Fabric Dataflows Gen2 And Concurrent Evaluation, Part 1

Did you know that if your Fabric Dataflows Gen2 contains several queries then you can control how many of them are evaluated in parallel when your dataflow refreshes? In this series I’ll look at how how you can do this and how it may result in better performance – at least in some cases.

Let’s start with the basics. I created a Dataflow Gen2 with ten queries which each returned a table of one row and one column after one minute. I used the #table function to generate the table without connecting to a data source, code from this post to add the delay and the trick in this post to make sure the delay was only applied when the dataflow refreshed. The output of each query was loaded to a Fabric Warehouse.

I then refreshed the dataflow using the default settings and found that the refresh took 2 minutes 9 seconds by looking in Recent Runs; each individual query took somewhere between 1 minute 10 seconds and 1 minute 30 seconds, which matches the 10-30 second overhead on query execution that I normally see when tuning dataflows.

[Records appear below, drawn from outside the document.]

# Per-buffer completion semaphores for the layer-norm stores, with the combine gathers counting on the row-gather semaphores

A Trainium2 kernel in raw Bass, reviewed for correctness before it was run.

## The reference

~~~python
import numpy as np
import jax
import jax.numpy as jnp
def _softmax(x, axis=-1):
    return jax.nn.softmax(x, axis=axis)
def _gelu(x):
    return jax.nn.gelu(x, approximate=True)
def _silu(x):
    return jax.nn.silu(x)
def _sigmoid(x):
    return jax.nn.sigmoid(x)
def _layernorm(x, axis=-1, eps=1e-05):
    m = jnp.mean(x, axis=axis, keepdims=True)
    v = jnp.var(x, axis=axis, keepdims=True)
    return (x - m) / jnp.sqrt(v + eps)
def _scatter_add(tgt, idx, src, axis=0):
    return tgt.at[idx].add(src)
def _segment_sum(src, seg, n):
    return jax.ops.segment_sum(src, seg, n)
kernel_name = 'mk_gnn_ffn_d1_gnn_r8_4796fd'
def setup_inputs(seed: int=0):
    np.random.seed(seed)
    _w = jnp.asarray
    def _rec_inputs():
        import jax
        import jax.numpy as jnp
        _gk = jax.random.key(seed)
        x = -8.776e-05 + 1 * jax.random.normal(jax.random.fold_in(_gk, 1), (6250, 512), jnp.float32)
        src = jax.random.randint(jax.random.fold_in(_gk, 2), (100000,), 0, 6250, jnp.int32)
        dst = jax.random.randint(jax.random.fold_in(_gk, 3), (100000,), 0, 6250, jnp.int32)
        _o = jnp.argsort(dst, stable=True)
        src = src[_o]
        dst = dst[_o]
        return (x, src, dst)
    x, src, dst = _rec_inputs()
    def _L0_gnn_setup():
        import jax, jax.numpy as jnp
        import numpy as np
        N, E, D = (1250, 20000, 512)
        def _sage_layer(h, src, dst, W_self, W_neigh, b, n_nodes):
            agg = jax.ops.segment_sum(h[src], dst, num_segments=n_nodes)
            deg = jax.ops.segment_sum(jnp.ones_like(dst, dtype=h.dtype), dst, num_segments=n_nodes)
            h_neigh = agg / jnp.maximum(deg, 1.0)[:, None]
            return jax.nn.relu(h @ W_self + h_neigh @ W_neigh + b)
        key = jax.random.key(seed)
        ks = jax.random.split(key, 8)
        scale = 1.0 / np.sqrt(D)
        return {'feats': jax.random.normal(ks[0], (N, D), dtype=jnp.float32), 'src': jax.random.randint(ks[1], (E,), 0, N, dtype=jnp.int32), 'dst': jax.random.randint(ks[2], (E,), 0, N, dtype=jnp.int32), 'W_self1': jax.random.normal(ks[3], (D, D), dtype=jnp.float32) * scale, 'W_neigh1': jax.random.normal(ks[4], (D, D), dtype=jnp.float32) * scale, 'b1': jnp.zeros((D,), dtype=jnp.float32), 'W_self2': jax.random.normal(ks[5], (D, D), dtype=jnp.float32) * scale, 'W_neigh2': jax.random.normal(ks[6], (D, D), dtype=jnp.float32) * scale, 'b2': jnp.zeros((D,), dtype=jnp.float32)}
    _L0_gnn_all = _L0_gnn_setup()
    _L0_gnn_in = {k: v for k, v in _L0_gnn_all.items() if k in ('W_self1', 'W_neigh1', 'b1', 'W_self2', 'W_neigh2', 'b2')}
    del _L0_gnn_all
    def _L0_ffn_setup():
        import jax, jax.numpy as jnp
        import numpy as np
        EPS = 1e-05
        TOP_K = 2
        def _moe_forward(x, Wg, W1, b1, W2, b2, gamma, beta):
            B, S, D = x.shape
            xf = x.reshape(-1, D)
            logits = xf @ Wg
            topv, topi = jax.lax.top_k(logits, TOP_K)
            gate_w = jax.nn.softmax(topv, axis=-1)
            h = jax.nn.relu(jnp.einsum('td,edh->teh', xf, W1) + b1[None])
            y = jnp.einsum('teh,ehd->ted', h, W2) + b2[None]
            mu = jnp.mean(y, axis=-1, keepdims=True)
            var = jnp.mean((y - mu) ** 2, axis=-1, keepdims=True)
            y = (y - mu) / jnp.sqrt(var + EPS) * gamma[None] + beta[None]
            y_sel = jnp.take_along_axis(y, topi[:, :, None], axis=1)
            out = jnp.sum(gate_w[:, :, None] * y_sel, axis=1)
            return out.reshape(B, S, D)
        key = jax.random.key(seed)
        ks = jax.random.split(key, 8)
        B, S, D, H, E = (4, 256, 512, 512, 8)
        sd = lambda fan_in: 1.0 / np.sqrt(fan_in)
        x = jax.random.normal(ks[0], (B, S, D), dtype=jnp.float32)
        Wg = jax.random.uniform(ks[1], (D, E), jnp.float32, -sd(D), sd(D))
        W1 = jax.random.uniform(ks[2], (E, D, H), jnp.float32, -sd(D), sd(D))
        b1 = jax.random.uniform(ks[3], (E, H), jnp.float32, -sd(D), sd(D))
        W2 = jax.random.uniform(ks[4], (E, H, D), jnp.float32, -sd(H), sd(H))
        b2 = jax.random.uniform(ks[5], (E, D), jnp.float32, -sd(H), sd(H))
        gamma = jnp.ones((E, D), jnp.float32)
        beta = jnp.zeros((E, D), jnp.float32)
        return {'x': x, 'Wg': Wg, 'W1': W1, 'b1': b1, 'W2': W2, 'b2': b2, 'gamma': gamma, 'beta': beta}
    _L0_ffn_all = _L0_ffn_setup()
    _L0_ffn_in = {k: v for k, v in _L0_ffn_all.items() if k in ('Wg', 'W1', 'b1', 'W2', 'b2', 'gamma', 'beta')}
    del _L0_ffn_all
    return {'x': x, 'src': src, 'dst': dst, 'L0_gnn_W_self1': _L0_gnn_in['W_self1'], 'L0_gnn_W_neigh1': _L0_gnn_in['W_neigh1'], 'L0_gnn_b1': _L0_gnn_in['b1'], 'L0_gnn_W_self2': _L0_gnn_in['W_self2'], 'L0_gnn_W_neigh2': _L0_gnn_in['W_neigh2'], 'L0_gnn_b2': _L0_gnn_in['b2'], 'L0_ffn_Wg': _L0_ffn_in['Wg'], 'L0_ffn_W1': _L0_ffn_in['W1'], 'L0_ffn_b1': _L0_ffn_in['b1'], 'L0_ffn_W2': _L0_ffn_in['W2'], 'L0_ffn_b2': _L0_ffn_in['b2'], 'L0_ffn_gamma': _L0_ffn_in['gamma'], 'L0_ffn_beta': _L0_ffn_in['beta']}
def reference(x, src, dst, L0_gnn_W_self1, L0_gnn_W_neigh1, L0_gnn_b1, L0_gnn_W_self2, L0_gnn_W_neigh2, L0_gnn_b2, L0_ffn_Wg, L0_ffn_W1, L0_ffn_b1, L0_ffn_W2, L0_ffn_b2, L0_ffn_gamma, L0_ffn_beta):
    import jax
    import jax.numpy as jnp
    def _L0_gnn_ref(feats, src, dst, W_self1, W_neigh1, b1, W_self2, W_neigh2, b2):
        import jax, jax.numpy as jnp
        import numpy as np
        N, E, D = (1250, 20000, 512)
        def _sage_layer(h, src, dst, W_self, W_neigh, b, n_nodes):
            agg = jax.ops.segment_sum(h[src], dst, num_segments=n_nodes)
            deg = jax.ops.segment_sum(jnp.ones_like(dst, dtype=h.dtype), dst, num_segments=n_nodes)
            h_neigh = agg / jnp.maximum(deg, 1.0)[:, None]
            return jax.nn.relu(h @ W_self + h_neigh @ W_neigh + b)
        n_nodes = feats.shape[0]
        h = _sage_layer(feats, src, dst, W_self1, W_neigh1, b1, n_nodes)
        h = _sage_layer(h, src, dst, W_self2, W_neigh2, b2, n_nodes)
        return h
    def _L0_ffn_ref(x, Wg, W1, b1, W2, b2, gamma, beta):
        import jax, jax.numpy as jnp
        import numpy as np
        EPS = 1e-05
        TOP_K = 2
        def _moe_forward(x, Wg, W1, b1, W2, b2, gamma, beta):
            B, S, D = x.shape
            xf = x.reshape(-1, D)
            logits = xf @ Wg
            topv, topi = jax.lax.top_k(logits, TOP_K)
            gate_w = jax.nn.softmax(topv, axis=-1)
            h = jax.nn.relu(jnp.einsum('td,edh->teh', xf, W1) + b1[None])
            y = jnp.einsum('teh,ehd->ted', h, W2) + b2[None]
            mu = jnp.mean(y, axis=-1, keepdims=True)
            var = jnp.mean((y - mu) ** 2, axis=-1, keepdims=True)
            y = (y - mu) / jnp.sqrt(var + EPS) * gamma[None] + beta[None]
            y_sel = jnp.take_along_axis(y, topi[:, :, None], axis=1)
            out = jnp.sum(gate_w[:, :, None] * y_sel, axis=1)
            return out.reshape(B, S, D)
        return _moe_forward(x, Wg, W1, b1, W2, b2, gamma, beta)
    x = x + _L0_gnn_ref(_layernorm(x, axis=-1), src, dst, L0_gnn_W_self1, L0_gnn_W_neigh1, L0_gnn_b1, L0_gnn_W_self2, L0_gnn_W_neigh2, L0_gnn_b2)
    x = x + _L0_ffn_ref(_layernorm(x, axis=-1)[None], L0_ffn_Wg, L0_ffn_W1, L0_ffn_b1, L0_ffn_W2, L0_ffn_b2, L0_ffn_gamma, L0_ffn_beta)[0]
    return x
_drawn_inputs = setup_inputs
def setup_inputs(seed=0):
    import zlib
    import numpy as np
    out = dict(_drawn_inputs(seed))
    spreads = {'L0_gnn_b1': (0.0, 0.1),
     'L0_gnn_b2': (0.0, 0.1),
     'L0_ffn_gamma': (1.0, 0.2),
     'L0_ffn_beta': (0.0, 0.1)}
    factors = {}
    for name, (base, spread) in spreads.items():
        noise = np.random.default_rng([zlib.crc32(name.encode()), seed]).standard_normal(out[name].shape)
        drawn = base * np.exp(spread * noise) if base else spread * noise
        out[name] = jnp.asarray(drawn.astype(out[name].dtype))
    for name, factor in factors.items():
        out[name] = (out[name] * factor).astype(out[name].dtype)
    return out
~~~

I refreshed it two more times and the durations were 1 minute 32 seconds and 3 minutes 38 seconds. This all suggests that the amount of concurrency was variable, and that the dataflow was sometimes able to evaluate all the queries in parallel and sometimes only able to evaluate some of them in parallel.

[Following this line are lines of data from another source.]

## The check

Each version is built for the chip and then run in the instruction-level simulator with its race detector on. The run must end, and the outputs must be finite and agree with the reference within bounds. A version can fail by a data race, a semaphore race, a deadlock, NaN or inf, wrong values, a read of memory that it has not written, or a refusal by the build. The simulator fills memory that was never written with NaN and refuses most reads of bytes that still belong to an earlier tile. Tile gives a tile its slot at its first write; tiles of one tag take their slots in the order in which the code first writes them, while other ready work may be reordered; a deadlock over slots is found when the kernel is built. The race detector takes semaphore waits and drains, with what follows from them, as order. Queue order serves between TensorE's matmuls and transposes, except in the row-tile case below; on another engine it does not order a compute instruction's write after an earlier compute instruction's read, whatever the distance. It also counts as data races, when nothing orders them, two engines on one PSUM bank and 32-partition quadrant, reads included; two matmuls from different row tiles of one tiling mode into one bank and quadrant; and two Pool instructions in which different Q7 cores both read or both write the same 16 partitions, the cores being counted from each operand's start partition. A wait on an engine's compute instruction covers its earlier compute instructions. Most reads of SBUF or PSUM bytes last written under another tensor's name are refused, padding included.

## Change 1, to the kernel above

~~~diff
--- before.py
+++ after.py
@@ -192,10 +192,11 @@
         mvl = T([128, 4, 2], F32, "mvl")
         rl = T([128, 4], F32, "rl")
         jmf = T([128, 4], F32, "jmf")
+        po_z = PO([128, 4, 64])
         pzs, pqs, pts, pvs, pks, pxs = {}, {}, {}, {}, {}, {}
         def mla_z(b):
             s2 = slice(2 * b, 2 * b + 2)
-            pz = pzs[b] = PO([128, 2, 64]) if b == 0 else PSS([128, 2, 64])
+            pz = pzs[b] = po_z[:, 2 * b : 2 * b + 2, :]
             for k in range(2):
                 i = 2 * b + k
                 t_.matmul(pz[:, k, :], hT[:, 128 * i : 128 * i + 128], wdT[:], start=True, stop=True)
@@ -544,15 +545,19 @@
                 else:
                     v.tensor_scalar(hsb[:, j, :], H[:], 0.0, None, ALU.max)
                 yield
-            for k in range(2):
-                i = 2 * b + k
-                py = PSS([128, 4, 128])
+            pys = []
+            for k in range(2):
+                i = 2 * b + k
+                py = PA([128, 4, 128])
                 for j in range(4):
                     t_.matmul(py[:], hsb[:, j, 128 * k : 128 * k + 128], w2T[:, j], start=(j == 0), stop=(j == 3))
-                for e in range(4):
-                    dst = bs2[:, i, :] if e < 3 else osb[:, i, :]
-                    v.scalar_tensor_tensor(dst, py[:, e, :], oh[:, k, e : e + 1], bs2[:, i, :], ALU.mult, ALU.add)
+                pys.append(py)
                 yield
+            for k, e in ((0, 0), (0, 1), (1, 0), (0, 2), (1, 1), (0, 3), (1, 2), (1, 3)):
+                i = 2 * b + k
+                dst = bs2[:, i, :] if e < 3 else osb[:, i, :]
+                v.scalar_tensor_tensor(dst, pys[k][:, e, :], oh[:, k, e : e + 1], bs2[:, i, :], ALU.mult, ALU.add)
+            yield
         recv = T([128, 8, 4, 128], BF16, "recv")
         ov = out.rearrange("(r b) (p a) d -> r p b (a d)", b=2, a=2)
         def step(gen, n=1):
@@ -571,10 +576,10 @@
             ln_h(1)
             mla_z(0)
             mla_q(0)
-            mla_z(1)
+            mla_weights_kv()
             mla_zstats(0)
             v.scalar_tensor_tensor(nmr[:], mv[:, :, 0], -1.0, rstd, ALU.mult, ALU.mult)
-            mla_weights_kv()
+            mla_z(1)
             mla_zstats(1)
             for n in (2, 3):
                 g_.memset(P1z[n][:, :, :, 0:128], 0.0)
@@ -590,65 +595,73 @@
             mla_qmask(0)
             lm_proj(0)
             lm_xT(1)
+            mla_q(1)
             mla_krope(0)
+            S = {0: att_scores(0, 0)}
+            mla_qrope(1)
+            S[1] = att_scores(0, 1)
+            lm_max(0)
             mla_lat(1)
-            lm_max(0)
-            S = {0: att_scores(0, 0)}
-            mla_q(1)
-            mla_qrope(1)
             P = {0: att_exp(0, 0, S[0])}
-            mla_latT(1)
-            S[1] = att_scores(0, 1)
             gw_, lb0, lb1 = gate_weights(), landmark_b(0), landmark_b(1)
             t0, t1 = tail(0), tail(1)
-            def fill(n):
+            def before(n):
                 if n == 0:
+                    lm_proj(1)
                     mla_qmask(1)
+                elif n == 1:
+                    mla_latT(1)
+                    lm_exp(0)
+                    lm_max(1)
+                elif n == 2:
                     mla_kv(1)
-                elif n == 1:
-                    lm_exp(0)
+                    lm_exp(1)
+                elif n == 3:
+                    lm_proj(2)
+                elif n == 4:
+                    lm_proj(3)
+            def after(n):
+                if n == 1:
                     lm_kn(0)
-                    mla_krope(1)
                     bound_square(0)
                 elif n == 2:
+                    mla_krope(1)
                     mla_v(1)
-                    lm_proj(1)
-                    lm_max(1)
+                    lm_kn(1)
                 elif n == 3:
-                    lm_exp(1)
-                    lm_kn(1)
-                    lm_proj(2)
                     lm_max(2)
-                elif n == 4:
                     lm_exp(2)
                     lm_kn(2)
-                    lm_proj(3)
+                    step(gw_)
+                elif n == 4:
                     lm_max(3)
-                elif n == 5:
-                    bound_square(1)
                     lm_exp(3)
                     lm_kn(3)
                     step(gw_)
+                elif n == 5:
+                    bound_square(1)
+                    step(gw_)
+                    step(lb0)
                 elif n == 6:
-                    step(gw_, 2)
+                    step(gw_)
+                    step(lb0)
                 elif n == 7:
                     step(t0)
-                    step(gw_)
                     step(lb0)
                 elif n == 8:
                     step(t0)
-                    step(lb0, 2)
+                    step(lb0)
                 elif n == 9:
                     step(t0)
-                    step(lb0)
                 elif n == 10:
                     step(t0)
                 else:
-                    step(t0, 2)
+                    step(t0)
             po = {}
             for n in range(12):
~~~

I then opened the dataflow, went to the Options dialog and the Scale pane, checked the “Limit number of concurrent evaluations” box and set the slider to 1:

I then refreshed the dataflow again and this time the overall refresh took 12 minutes 29 seconds, which is consistent with ten query evaluations that took 1 minute 10 seconds to 1 minute 30 seconds running one after the other.

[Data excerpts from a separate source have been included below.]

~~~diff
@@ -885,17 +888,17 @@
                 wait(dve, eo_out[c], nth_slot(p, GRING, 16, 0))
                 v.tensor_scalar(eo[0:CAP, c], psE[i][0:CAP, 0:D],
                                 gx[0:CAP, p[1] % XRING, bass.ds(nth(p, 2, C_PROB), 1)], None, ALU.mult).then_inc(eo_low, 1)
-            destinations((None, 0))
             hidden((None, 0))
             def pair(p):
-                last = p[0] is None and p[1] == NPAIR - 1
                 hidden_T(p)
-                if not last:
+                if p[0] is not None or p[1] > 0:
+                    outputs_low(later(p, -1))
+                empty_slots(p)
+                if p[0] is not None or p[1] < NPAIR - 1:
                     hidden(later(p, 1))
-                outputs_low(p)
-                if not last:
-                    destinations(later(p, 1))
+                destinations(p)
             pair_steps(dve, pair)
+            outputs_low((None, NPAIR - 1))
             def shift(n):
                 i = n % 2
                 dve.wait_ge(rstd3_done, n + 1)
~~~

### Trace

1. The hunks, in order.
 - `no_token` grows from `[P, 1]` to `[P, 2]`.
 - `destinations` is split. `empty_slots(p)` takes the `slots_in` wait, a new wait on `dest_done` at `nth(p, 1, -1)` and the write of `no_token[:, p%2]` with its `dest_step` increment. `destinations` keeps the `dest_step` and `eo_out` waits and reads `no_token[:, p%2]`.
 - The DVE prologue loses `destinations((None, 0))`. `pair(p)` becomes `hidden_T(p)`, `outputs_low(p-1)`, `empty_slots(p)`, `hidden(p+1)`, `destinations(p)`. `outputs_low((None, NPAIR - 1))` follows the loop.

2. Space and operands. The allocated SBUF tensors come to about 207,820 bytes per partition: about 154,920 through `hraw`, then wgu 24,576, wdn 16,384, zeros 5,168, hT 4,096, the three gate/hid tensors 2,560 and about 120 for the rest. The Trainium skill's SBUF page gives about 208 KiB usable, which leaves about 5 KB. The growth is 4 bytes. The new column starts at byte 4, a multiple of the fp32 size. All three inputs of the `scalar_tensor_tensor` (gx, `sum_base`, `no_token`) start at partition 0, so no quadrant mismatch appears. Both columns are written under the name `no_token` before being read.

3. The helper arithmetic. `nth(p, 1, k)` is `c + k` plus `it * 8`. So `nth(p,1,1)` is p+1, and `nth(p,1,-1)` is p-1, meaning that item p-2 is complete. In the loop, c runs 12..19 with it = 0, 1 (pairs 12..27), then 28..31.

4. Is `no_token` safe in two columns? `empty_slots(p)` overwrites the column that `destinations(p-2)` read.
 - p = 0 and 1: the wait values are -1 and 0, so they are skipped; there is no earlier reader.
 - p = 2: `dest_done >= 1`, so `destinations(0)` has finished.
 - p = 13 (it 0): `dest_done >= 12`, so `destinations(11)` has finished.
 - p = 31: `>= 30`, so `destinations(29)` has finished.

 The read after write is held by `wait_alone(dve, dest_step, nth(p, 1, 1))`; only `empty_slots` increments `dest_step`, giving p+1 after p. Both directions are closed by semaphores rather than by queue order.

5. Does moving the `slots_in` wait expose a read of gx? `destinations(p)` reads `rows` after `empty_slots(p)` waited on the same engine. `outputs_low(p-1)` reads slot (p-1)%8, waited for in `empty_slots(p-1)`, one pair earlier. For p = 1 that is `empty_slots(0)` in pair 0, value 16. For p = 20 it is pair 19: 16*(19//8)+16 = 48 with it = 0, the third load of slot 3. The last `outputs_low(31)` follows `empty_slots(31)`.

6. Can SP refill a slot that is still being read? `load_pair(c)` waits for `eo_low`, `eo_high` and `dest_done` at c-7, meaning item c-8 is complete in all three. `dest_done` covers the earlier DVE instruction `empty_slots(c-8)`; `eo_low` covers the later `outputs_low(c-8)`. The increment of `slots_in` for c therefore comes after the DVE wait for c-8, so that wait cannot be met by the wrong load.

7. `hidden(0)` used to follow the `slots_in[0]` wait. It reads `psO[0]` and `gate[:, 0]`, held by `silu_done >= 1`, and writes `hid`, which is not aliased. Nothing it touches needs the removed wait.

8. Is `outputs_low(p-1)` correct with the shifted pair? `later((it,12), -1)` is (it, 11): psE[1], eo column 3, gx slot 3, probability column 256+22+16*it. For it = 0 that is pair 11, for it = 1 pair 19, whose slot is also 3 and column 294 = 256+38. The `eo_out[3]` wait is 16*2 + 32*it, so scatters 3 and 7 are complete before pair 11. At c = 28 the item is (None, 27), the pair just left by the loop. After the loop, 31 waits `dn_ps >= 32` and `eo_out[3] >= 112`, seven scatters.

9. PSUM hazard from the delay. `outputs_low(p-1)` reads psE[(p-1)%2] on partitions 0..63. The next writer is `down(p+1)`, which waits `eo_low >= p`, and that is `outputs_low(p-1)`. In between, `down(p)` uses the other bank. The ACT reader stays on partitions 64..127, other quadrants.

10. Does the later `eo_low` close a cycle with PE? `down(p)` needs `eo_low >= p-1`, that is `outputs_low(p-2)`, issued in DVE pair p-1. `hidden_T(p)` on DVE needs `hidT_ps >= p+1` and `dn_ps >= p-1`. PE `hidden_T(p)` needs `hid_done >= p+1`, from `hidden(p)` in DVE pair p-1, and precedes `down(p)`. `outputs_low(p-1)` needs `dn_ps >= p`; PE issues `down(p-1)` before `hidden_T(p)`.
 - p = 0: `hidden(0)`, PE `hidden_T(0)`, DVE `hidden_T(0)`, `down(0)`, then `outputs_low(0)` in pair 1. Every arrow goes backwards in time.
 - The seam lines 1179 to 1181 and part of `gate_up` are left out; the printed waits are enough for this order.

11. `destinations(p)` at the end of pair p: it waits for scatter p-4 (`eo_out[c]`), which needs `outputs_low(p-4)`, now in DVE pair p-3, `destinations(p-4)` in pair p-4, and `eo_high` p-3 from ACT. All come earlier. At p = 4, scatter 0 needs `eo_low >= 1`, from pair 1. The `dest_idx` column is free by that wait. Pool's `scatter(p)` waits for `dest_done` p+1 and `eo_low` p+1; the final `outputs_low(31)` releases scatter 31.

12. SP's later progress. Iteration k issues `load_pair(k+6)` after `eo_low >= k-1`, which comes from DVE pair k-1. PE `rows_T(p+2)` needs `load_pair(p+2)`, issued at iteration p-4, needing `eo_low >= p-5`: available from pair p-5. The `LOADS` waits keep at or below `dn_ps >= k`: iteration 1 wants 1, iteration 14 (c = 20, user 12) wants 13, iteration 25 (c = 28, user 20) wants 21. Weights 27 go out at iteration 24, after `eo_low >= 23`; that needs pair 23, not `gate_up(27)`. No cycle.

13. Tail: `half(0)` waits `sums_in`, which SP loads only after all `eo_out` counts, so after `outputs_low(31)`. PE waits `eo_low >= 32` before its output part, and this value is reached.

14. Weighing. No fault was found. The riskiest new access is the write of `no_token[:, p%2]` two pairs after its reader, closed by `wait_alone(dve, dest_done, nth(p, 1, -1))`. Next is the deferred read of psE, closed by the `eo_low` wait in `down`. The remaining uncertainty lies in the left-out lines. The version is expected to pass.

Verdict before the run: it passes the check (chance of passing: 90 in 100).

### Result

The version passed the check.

Finally, I went back into the dataflow and set the Concurrency slider as high as possible to 250:

I then refreshed the dataflow again and this time the refresh took 1 minute 33 seconds, suggesting all the queries were evaluated in parallel.

So from all this we can see that, as you might expect, increasing the amount of concurrency improved dataflow refresh performance. There’s more to learn about concurrency though and as we shall learn later in this series, more concurrency isn’t always better.